Abstract:In this work, we propose a novel approach, namely WeatherDG, that can generate realistic, weather-diverse, and driving-screen images based on the cooperation of two foundation models, i.e, Stable Diffusion (SD) and Large Language Model (LLM). Specifically, we first fine-tune the SD with source data, aligning the content and layout of generated samples with real-world driving scenarios. Then, we propose a procedural prompt generation method based on LLM, which can enrich scenario descriptions and help SD automatically generate more diverse, detailed images. In addition, we introduce a balanced generation strategy, which encourages the SD to generate high-quality objects of tailed classes under various weather conditions, such as riders and motorcycles. This segmentation-model-agnostic method can improve the generalization ability of existing models by additionally adapting them with the generated synthetic data. Experiments on three challenging datasets show that our method can significantly improve the segmentation performance of different state-of-the-art models on target domains. Notably, in the setting of ''Cityscapes to ACDC'', our method improves the baseline HRDA by 13.9% in mIoU.
What problem does this paper attempt to address?
### What problem does this paper attempt to solve?
This paper aims to solve the **Domain Generalization (DG) problem**, especially in semantic segmentation tasks **under severe weather conditions**. Specifically, the authors propose a new method named **WeatherDG** to generate realistic, diverse images that are in line with driving scenarios, in order to improve the generalization ability of the model in unseen domains.

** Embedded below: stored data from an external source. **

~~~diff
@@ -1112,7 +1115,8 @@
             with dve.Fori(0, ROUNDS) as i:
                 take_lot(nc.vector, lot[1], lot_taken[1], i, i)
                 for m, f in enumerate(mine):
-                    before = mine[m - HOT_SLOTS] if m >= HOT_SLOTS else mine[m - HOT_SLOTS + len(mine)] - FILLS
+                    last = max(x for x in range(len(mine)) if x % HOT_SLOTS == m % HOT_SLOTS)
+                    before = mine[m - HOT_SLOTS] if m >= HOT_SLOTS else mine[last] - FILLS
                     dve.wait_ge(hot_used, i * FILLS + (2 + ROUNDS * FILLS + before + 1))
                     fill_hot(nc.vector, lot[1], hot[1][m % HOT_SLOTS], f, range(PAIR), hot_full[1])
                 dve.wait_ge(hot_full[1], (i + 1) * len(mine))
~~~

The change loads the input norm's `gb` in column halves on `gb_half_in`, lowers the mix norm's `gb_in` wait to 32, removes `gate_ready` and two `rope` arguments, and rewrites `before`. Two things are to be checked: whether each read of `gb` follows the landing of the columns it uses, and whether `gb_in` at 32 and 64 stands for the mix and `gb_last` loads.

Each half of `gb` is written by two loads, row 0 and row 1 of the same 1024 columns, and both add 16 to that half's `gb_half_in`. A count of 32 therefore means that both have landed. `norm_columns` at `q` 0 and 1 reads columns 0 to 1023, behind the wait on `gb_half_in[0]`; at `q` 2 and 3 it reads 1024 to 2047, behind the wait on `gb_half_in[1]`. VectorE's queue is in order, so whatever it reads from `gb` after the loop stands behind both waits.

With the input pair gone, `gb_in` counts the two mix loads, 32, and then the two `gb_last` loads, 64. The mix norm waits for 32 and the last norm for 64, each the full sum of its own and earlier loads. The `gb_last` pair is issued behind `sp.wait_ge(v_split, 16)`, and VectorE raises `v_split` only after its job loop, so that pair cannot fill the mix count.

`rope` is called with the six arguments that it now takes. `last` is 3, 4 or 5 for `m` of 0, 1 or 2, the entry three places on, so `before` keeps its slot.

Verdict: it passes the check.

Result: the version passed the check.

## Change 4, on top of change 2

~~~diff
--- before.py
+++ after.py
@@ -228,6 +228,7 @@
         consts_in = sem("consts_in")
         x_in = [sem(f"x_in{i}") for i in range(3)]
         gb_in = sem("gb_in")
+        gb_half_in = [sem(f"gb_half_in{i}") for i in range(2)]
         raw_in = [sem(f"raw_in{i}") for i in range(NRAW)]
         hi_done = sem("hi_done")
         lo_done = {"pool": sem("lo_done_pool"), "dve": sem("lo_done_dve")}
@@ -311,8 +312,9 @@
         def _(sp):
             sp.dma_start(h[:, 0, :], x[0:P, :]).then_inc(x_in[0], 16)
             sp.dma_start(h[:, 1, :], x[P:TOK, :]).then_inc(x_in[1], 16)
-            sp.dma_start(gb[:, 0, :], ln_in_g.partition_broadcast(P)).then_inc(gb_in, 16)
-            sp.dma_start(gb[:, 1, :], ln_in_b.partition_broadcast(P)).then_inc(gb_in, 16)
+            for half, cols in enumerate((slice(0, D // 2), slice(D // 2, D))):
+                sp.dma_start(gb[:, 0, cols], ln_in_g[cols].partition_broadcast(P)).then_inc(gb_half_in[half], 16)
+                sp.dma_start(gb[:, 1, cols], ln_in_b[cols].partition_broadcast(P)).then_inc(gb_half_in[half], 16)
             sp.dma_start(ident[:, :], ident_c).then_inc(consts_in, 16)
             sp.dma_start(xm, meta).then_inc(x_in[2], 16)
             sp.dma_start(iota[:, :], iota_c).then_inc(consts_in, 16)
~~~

#### Background and problem description
1. **Domain Shift Problem**:
- In the field of autonomous driving, the performance of existing semantic segmentation models will decline significantly when deployed in unseen domains due to the domain shift problem. This problem is more serious especially under severe weather conditions (such as foggy, rainy, snowy days and at night).
- Although collecting more diverse training data is a solution, annotating segmentation data is very time - consuming, so domain generalization has become a popular method to solve the domain shift problem.
2. **Limitations of existing methods**:
- Existing domain generalization methods are mainly divided into two categories: Normalization and Data Augmentation. Among them, the data augmentation method is more flexible, can be combined with different model structures, and is easy to be integrated with other techniques.
- Although some generative models (such as Stable Diffusion, SD) can generate realistic and diverse images, the images generated by directly applying these models may have inconsistent styles and layouts in driving scenarios, resulting in a decline in model performance.
#### Solution
To solve the above problems, the authors propose the WeatherDG method. Its core idea is to generate realistic, diverse images that are in line with driving scenarios through the following steps:
1. **SD Fine - tuning**:
- Use the source data to fine - tune the Stable Diffusion model, so that the content and layout of the generated images are aligned with the real - world driving scenarios.
2. **Procedural Prompt Generation**:
- Based on the large - language model (LLM), propose a procedural prompt generation method to enrich the scene description and help Stable Diffusion automatically generate more diverse and detailed images.
- Introduce a balanced generation strategy to encourage the generation of high - quality objects in small - category (such as riders and motorcycles).
3. **Sample Generation and Model Training**:
- Use the fine - tuned Stable Diffusion and the generated prompts to generate new diverse samples, and use these samples together with the source data for model training.
- Use the unsupervised domain adaptation (UDA) technology to further improve the performance of the model on the target domain.
Through these steps, the WeatherDG method can significantly improve the generalization ability of semantic segmentation models under various severe weather conditions. The experimental results show that on datasets from Cityscapes to ACDC, etc., the WeatherDG method improves the mIoU score by 13.9% compared with the baseline model (such as HRDA).
### Summary
This paper proposes a novel data - enhancement framework, WeatherDG, by combining Stable Diffusion and large - language models, which solves the domain generalization problem and performs excellently especially in semantic segmentation tasks under severe weather conditions.